Gathering by Brian G. Turner
My rating: 5 of 5 stars
I picked the Chronicles of Empire Gathering by Brian G Turner up because it promised both Fantasy and Science Fiction with a taste of something--possibly of Historical Fiction. It doesn't disappoint in creating that combination and I have to admit that I truly enjoyed the story and the characters. But there were some elements that made this a difficult read for me and after finishing the first time through I had questions about things that I couldn't honestly say were not answered in the book because, as it turns out, on my second read through I discovered that I must have been thrown out of the story several times. Sometimes this can be the book and sometimes it can be the reader. I'm glad I read this through a second time, because once I made a pact with myself to pay better attention to what I was reading, most of the questions were answered.
It may be that some aren't because this is a series or it might be that I still missed a few things. I'll get into a few of those along the way here.
I think one problem in my first read was a feeling of slight disjointedness between the Science Fiction elements and the Historical Fiction element. It felt almost like the Science was overlaid on top of a Historical Fiction. Part of that might be the attention to detail paid toward the historical detail along with reasonable well written material concerning metal working. The metal work is integral to the story and certainly adds to it. Some other detail becomes somewhat questionable allowing in part some bit of wild speculation about the Science Fiction part.
By this I mean that from my understanding (and please understand I might have some of this confused even after two reads), this planet is not earth regardless of the fact that the wildlife and flora seem to parallel earth quite well. It would make for a nice parallel Earth story, except (again from my understanding) this world has some part to play in the making of our Earth. So-unless somewhere down the line we find that as it goes streaking through our solar system it somehow transports all of these element onto the earth (maybe likes James Blish's Cities in Flight) It just seems too much a coincidence to be so closely parallel.
So the science fiction part of the story involves two characters protagonist and antagonist. I had a difficult time deciding which was which.
Molric seeks to save the past of this planet; which seems destined to some catastrophe in the future where he comes from. Ezekial also comes from the future; but knowing that this planet's doom is imperative to Earth's existence he seeks to stop Molric.

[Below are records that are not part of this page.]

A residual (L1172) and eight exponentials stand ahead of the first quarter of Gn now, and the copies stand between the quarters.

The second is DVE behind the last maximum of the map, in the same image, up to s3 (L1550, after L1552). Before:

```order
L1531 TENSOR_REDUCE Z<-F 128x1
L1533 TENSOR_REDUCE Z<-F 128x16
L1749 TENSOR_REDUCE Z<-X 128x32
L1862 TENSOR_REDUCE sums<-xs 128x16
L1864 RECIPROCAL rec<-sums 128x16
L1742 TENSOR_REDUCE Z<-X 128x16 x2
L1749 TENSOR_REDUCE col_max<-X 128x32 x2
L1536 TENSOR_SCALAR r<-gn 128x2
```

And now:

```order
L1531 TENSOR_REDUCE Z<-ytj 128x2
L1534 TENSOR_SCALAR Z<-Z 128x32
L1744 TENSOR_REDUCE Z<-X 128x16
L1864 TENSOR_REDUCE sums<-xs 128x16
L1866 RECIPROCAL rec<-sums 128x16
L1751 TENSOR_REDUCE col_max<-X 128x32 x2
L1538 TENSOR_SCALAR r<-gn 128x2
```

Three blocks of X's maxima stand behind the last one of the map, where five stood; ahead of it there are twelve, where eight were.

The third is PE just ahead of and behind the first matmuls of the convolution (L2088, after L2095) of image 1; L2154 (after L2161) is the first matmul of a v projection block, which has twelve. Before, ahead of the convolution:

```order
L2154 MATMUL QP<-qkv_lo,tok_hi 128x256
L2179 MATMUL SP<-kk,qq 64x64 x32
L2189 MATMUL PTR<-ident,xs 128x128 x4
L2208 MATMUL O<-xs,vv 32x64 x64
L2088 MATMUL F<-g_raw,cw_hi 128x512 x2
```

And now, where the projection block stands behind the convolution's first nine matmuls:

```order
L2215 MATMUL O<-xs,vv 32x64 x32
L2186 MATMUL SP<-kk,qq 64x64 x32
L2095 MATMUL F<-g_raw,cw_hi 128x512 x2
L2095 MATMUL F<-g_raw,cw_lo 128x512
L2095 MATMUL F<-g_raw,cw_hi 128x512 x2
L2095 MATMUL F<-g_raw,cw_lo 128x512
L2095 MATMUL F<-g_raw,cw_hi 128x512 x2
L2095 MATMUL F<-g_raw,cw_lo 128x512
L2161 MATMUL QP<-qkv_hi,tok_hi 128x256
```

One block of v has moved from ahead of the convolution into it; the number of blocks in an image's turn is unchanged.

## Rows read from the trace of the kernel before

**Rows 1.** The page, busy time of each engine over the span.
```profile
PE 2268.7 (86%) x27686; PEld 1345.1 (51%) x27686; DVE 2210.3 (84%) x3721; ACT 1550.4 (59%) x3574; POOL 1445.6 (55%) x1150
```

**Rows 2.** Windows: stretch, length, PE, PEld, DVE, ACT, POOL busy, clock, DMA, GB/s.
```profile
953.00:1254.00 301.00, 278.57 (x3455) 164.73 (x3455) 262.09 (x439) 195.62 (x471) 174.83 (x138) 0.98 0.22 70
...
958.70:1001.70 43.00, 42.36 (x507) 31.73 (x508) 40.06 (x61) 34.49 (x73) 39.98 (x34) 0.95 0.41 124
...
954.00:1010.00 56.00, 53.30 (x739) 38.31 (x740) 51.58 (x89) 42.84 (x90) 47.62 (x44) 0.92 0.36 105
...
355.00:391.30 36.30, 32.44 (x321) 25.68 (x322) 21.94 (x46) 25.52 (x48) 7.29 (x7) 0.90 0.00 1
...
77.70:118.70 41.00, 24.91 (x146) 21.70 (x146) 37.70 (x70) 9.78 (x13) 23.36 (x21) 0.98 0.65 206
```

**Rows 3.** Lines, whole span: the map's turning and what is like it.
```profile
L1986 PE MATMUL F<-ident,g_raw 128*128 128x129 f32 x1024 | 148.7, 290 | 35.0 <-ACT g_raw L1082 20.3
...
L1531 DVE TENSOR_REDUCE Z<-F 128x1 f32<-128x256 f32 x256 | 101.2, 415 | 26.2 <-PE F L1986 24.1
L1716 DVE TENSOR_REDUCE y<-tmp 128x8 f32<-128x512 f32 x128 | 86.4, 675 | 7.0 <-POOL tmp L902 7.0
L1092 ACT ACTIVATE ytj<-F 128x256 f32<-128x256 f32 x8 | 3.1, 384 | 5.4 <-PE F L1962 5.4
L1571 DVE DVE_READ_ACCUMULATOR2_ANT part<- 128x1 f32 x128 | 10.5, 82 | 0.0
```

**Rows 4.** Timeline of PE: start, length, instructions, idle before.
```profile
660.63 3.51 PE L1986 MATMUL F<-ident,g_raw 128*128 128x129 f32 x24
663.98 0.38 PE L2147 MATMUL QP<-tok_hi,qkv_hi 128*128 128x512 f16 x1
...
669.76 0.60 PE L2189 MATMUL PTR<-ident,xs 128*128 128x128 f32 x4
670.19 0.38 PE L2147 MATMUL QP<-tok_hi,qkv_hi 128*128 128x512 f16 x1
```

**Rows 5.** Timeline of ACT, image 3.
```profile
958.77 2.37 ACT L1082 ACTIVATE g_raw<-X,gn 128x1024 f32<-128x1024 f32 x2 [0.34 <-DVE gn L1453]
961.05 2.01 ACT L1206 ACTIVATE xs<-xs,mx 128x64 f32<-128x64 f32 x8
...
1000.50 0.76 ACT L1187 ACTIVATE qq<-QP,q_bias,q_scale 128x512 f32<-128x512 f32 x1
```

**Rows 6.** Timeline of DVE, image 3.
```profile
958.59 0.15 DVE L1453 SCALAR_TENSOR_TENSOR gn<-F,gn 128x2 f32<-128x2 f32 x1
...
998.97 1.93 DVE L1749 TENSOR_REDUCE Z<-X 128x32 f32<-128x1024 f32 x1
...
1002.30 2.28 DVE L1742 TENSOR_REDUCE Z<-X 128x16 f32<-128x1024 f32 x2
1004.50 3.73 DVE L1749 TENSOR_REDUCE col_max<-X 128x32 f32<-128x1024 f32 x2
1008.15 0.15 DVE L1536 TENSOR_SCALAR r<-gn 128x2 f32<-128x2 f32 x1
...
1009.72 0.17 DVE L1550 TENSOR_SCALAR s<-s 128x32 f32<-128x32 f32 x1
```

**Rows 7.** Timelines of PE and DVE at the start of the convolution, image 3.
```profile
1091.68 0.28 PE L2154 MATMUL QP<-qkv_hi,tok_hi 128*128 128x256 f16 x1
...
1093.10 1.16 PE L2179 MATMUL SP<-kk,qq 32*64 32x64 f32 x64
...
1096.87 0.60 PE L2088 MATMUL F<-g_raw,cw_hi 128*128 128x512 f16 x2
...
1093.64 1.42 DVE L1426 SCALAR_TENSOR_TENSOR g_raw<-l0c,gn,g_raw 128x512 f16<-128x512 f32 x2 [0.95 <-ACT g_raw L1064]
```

But in the main story itself, which does in many ways remind me of the Three Musketeers with all the political and social intrigue, there are forces working against them both.

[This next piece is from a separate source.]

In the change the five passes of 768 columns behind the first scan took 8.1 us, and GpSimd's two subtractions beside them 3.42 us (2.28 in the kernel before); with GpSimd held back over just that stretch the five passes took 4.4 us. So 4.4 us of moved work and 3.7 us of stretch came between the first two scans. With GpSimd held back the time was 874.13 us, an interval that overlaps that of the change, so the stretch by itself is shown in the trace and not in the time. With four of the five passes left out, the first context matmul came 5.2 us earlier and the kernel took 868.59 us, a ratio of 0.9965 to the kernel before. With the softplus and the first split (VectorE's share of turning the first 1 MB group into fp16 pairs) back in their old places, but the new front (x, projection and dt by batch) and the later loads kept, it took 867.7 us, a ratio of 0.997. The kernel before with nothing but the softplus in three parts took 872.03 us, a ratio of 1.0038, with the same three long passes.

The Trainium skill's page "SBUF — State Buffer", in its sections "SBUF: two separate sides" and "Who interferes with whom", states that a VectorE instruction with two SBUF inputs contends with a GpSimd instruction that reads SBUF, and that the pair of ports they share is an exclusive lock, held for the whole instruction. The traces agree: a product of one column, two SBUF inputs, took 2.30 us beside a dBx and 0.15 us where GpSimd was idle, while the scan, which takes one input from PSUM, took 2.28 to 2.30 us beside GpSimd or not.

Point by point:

Rodrigan seems to represent an element of the religious order who are working with Molric (he is not aware exactly what Molric is other than a way to gain power over the empire and depose the emperor.) His motive could be good; but his methods sink any possibilities of putting him in a protagonist position.

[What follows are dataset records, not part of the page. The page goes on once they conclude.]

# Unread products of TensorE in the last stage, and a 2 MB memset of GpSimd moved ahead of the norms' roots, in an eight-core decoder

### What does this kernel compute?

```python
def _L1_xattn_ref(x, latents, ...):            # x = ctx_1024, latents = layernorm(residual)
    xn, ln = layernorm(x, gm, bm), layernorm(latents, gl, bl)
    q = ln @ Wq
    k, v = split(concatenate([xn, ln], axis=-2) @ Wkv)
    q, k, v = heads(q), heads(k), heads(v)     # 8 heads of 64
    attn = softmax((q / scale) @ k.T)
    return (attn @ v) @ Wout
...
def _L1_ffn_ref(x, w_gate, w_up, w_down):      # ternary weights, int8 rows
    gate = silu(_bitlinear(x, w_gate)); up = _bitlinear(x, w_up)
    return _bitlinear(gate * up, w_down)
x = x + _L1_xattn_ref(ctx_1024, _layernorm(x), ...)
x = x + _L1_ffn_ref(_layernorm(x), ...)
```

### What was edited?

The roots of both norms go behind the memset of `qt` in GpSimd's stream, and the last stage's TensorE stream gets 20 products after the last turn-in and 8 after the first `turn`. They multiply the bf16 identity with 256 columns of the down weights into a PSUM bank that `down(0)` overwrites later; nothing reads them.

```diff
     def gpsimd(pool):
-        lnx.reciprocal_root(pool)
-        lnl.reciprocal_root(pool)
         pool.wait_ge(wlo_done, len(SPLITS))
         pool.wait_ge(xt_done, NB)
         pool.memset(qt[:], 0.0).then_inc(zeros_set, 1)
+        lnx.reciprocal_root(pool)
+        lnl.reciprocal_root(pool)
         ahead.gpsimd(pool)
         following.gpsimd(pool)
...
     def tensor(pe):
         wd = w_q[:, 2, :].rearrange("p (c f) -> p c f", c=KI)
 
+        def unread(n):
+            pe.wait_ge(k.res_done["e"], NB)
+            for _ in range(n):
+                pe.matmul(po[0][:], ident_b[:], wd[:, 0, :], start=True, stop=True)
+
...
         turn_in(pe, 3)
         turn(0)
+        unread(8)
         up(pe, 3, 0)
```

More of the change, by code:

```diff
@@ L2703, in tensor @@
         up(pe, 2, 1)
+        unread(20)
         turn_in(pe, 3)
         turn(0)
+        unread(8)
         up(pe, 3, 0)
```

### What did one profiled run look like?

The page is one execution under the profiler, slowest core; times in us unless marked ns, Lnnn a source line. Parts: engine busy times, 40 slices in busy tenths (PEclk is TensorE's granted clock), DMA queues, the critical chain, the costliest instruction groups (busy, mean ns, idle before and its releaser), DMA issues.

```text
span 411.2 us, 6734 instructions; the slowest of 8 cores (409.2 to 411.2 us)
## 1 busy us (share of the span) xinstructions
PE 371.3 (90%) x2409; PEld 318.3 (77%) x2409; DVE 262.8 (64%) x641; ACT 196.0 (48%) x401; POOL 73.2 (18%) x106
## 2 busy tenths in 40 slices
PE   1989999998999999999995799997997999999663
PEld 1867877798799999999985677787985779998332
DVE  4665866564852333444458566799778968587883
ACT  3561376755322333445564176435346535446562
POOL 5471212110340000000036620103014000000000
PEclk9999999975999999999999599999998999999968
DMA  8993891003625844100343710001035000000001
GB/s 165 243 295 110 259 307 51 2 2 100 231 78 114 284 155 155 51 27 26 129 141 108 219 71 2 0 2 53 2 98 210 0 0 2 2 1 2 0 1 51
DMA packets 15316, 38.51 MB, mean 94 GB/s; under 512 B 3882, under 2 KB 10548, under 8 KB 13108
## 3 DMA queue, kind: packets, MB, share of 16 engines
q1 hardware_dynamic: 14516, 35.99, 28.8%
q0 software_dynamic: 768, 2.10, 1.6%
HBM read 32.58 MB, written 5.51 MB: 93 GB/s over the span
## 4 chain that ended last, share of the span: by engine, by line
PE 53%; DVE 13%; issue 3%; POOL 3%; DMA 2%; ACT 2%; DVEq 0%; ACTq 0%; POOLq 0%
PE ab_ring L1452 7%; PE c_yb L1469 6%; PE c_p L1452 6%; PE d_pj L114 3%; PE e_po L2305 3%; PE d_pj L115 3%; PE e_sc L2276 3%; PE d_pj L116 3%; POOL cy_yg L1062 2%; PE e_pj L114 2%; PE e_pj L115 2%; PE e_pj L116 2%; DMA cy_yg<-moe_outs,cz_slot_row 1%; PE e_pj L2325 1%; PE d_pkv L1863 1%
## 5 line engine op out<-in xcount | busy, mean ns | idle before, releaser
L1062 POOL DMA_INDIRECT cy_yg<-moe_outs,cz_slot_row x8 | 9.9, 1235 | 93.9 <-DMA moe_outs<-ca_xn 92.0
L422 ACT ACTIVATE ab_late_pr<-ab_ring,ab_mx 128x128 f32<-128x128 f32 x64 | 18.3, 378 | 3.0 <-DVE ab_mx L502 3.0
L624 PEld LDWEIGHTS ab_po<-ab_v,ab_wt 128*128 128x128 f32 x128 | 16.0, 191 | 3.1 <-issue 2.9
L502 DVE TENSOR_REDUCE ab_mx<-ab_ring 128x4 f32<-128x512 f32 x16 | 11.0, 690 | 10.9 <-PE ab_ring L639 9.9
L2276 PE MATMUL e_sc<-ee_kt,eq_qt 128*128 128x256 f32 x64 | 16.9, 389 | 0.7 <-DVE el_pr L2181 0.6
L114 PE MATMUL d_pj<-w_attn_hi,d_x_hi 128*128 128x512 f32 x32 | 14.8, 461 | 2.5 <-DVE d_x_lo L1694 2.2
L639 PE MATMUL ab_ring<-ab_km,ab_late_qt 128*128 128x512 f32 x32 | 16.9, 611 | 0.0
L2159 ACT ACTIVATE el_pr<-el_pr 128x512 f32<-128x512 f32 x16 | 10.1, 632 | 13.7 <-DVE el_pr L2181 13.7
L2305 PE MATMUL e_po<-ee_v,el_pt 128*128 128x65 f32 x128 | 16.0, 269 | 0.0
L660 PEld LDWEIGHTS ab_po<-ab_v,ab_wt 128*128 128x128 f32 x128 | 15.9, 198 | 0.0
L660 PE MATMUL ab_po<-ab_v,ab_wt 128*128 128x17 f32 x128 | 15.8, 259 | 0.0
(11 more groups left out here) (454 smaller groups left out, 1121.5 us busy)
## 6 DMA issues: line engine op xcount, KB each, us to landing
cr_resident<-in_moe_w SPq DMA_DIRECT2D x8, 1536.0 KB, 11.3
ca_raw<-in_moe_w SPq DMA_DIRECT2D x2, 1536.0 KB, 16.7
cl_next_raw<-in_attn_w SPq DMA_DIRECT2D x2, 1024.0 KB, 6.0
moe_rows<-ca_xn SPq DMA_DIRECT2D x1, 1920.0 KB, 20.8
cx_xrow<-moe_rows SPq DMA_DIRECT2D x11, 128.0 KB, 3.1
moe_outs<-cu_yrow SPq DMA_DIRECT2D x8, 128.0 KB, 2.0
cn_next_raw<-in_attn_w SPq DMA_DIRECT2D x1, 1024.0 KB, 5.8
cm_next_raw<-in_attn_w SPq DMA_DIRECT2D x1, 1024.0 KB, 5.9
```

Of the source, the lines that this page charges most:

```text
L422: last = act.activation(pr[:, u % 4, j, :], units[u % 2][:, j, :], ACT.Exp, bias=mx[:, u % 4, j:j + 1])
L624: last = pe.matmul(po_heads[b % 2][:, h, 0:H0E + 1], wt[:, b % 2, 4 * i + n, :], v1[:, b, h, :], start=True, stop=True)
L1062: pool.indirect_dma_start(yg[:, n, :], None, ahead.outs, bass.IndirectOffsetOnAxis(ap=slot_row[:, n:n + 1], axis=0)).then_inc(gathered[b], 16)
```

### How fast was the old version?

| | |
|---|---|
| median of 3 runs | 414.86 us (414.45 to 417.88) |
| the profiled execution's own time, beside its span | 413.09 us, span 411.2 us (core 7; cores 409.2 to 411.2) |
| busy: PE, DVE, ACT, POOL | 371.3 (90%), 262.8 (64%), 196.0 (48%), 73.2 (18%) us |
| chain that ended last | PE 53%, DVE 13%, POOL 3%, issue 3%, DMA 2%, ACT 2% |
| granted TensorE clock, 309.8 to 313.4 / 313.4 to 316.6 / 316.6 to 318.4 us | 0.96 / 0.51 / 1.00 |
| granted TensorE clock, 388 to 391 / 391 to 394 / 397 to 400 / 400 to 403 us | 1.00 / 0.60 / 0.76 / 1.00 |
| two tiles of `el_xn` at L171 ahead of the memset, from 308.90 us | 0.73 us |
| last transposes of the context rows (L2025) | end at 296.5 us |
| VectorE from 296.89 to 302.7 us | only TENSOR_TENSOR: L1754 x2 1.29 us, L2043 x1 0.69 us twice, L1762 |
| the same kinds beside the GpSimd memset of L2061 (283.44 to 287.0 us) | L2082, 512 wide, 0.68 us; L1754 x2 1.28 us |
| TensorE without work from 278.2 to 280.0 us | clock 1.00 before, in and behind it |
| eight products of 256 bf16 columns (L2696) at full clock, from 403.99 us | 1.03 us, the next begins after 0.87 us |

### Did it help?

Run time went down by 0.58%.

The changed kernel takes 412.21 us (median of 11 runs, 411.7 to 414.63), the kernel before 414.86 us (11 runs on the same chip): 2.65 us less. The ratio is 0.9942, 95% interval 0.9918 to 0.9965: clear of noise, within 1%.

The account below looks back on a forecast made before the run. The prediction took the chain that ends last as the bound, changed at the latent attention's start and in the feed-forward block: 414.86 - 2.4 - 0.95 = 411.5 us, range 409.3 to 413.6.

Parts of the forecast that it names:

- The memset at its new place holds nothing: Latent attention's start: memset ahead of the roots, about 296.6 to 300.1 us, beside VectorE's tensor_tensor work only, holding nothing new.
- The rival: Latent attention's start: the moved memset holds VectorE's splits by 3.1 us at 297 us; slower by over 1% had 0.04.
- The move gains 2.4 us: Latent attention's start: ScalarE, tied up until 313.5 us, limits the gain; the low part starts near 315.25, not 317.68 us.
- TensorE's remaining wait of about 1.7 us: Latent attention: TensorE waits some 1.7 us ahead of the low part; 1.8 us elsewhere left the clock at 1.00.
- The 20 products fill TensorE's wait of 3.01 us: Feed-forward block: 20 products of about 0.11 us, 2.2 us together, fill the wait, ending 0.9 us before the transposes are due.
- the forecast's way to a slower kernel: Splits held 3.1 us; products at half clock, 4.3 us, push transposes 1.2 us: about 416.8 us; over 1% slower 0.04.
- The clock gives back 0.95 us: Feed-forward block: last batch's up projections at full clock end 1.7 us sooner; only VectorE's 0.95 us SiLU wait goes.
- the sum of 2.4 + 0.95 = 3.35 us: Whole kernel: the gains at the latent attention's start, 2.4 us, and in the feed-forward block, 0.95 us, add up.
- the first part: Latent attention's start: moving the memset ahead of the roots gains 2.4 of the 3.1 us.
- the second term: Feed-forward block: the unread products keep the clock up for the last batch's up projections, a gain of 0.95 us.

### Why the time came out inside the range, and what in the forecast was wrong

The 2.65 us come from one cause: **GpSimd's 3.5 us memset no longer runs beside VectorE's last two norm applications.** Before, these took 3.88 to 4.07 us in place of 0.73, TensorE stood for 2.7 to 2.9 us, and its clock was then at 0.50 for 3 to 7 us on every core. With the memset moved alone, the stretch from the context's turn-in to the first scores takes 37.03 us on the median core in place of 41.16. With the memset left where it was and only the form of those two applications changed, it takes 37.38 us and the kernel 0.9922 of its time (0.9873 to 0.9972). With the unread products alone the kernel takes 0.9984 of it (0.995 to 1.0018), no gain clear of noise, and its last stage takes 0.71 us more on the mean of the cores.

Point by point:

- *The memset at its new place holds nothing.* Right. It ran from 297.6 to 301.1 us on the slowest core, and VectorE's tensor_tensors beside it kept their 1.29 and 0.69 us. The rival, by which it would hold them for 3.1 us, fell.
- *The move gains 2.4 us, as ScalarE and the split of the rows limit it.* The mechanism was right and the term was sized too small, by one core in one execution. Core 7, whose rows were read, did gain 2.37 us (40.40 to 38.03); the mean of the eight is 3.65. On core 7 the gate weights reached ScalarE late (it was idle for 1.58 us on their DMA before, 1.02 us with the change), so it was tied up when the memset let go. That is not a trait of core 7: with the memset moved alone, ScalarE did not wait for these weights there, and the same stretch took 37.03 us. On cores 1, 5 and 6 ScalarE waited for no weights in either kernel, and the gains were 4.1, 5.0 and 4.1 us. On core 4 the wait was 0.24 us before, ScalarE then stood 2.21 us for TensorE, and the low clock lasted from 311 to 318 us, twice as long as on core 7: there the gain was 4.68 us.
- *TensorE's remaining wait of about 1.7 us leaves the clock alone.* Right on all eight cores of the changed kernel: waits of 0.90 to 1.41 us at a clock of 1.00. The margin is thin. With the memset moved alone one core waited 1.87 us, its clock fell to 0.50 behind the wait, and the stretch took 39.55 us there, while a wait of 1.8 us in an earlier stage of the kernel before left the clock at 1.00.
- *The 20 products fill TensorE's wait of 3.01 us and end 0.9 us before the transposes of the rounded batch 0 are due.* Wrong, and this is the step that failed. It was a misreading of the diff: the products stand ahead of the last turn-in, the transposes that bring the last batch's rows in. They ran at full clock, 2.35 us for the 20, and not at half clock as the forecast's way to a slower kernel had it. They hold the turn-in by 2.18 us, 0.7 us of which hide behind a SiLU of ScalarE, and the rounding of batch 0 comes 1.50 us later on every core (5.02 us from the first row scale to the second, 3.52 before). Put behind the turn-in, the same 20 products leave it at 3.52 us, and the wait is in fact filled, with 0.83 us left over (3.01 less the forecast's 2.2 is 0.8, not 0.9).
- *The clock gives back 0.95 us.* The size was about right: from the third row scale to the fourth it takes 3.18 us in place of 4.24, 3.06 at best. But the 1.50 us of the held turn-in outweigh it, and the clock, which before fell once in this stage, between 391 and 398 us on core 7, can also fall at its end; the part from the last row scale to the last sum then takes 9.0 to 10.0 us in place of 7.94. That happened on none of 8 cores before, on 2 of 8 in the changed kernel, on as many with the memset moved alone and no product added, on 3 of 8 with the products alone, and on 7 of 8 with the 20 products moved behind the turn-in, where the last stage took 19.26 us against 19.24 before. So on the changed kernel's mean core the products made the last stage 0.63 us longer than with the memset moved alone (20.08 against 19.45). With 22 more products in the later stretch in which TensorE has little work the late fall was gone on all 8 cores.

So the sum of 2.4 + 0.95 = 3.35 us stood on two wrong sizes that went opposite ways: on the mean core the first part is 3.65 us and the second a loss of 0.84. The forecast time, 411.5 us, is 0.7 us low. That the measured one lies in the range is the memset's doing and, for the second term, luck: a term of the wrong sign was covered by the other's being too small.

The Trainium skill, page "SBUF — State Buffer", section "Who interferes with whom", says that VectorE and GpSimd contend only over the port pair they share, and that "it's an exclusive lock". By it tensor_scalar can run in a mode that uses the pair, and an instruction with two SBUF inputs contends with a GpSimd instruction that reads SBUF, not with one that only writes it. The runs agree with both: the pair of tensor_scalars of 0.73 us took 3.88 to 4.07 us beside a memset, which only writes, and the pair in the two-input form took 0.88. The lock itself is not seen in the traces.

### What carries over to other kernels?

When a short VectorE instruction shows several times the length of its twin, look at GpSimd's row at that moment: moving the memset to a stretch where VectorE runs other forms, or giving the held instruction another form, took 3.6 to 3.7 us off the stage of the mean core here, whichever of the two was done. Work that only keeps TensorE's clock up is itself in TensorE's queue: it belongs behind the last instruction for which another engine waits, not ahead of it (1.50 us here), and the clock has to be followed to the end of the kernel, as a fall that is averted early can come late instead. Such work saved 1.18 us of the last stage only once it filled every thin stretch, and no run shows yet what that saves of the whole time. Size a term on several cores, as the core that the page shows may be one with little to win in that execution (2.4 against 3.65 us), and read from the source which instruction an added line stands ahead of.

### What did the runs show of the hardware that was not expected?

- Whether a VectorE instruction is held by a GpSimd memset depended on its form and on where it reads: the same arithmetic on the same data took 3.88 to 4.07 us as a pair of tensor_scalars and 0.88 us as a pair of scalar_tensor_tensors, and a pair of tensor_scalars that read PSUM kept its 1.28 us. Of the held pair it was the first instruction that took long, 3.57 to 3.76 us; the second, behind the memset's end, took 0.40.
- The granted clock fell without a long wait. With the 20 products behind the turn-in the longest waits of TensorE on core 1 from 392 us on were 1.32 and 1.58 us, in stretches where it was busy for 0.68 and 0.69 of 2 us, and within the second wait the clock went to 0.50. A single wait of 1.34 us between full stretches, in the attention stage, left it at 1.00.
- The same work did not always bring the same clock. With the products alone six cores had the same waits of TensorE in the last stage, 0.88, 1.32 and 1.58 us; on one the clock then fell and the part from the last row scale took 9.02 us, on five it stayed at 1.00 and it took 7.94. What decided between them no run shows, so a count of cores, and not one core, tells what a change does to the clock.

The group that is gathering are ultimately working for the Emperor, who also would not qualify well as a protagonist. But primarily Jerine and her sister Tilirine seem intimately associated with some higher power and they are presently aligned with Ezekiel without knowledge of his past or even his goals.
There is a vast intrigue that seems to orbit these two primary groups of players and in some large way it gives the appearance of one group attempting to push back the tide of time; while the other tries to restore it; while all else conspires to let time march on as it always has.
Though the historical accuracy (of peoples; institutions; economy and politics and not actual history of ours) can for some readers (this one) often throw them out, it does add both a mood and a sense of world building that makes it quite authentic. Add to this the peopling of believable characters both flawed and sometimes downright frustrating; this is a well written book that deserves a good read and probably more attention than I gave it the first run through.
---Possible spoiler alert-though my obvious confusion might abrogate it.-----
I am however still confused about the future characters mentioning having seen this worlds technological development before it's destruction when in another place it appears that the planet will be ripped from wherever it is and be thrown into our solar system where it becomes unlivable while its presence is necessary for the seeding the Earth with life.
What is not so clear is the possibility that Ezekiel is from a further future than Molric and has larger insight into what needs to take place. I'm only guessing at this because of what each character seems to have witnessed. Which brings us back to neither of them necessarily being the antagonist because they have differing perspectives from which to operate.(So even on the second read I may have missed something vital.)
I read this through Kindle Unlimited and initially when I started my comments I discovered that it had been prematurely taken back; so in order to see my notes and read it a second time I had to check it out again and I've no idea how that works out for the author as far as payment.
I shall purchase a copy soon for my personal library; not to read a third time (at least not right away), but rather just to help insure the author can sustain himself while finishing the work; so I can read the rest.